Why Bitcoin’s Price both Does and Doesn’t Matter

Now with the Bitcoin price taking a short trip to the north, many of the big Bitcoin news sites are producing technical analysis articles talking about how resistance lines are being broken and that if we can just hold to current levels and nudge a little higher, we might see another breakout in price that may, just may, be the beginning of the next bubble. Oh, they don’t call it a bubble, but that is what they are all waiting for.

The only thing we know for sure about the price of Bitcoin is that it’s going to swing – and pretty wildly. If Bitcoin becomes what we all think and hope it will, a reserve world currency on par or even exceeding gold, then we are going to need to see massive spikes in price, and those spikes are going to cause massive drops in price. The price can only stabilize at a relatively placid range once it has reached a market cap high enough for it to accommodate a role as a long-term store of value as well as a means to transmit medium to large sums of value nearly instantaneously. This will be Bitcoin’s natural price, and we are years from know what that’s eventually going to be.

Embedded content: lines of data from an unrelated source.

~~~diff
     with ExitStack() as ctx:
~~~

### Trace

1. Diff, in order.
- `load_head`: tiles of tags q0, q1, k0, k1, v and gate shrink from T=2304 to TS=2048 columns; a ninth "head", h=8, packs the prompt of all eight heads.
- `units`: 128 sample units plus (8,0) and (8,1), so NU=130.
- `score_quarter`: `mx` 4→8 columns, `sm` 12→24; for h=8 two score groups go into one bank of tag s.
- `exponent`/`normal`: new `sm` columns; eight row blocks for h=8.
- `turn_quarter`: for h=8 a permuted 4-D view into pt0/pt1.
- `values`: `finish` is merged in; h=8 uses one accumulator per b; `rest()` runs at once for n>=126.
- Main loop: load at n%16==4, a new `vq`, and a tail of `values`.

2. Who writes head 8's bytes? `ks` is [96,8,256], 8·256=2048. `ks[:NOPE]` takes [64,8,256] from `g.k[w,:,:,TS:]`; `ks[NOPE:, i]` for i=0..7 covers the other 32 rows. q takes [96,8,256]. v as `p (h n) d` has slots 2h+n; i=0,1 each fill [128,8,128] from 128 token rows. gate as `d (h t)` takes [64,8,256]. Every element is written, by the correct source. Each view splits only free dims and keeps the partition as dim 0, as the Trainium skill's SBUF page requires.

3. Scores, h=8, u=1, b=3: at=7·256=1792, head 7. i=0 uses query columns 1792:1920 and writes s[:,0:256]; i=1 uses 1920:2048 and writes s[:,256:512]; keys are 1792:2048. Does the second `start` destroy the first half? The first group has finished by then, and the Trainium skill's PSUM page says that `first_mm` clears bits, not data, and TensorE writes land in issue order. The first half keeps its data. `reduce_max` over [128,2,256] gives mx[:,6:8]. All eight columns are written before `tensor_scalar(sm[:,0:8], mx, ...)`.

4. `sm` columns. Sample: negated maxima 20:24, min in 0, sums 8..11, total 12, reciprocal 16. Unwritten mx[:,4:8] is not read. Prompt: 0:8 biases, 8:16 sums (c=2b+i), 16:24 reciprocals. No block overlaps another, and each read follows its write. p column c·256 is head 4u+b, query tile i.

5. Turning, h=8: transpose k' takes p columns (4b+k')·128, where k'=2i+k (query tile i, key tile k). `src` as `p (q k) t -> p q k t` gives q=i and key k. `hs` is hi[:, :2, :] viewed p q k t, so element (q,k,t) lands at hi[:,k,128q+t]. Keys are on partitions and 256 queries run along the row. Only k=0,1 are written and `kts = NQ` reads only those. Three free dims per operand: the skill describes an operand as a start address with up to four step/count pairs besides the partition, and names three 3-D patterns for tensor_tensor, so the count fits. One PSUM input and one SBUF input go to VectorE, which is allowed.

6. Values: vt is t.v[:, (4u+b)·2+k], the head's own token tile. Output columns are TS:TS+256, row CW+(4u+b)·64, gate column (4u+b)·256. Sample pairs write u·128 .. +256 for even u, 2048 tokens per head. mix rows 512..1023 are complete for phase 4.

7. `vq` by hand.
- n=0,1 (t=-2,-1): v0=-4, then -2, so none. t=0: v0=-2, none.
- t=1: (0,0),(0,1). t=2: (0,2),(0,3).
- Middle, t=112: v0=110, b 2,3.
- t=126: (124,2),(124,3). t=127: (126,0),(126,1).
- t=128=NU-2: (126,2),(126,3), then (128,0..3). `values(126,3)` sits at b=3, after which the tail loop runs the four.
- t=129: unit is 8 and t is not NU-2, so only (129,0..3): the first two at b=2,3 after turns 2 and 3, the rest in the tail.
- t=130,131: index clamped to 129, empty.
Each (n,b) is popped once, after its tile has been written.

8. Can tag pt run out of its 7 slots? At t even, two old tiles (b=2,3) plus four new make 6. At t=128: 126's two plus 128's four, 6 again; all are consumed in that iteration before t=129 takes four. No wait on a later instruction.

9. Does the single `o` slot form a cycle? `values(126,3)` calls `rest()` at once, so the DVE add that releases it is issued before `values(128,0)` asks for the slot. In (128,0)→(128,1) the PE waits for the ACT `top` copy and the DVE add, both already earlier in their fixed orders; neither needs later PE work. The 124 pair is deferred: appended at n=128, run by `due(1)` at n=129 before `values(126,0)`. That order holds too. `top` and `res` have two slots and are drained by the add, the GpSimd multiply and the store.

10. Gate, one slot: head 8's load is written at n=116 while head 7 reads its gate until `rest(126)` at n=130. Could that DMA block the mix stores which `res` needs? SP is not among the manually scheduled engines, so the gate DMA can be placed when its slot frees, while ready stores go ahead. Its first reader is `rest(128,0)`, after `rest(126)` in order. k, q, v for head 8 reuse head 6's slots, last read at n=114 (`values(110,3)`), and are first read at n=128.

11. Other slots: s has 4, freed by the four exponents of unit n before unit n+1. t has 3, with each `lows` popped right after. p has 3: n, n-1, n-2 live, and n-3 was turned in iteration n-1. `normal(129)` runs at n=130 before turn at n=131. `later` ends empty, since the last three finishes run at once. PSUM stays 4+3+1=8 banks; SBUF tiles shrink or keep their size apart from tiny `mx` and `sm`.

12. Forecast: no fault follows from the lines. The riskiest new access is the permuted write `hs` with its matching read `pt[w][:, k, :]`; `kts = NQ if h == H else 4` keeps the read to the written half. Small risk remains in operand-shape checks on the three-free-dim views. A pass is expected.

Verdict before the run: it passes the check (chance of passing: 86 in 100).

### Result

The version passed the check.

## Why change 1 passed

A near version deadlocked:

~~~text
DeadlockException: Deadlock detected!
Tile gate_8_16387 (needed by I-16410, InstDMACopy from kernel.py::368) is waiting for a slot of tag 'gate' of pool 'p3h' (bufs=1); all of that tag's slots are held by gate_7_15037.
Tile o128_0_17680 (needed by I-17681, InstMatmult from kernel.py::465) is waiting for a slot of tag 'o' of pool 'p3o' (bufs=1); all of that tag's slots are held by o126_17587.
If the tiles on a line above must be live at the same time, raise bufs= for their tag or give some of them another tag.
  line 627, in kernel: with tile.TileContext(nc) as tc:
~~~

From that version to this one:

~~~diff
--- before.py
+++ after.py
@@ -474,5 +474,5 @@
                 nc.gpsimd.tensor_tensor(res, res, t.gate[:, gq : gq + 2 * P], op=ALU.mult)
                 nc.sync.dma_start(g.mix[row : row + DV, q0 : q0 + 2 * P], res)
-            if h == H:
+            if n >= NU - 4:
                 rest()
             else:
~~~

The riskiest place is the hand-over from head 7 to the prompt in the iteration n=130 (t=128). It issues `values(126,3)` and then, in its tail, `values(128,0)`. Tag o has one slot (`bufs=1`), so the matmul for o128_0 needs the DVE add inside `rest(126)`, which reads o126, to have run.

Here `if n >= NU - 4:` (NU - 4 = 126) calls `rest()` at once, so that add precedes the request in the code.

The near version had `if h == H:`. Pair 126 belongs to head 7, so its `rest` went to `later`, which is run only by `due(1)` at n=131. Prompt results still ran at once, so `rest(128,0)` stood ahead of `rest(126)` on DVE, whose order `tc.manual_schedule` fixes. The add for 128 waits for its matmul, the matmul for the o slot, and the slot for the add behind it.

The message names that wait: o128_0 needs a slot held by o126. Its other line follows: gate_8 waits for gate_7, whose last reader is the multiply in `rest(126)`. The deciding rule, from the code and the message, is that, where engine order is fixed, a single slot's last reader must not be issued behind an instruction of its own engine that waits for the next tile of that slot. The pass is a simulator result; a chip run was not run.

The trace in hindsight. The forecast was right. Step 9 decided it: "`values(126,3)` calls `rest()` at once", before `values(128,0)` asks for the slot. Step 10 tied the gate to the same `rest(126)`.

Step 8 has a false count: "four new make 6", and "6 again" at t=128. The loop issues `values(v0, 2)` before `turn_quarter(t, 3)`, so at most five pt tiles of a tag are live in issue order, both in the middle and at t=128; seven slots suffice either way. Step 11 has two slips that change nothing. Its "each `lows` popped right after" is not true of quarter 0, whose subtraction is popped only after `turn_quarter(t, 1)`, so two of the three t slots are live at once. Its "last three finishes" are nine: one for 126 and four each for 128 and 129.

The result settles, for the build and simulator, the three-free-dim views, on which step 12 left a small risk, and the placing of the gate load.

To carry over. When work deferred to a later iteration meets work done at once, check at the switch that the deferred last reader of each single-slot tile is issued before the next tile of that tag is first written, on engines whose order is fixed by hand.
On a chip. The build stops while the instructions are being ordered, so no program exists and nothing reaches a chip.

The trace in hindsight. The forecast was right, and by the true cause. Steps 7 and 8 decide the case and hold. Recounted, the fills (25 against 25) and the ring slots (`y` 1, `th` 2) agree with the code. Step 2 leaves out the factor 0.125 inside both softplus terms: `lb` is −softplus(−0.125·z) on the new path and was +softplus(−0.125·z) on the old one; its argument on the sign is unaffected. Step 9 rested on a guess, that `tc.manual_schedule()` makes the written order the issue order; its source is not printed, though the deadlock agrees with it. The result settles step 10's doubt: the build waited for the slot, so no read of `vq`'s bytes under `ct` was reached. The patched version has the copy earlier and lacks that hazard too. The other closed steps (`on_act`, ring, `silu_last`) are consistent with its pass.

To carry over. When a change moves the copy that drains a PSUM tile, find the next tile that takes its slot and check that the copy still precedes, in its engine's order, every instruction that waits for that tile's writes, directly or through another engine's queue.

Where technical analysis works: from what I can tell, technical analysis is nothing more than trying to apply mass psychology to market prediction by trying to identify where people will see something as cheap and were they will see it as expensive.

What makes technical analysis difficult: In order to make accurate predictions, the analyst needs to know about how many people are in or interest in a market, what their interests and objectives are, and what they are afraid of. The analyst also needs to know about how much money these people, individually and in aggregate, are willing to move in and out of the market at any given time. They then need to make a guess about how much money being put in or pulled out will seriously affect the market.

What makes technical analysis impossible: It’s my perception that technical analysis not a whole lot different than reading tea leaves and making educated guesses at the best of times. With a market as small as Bitcoin’s, where one moderately wealthy early adopter can decide he wants to summer house and spark a panic sell when he tries to liquidate, predicting what the market will do is a crap shoot.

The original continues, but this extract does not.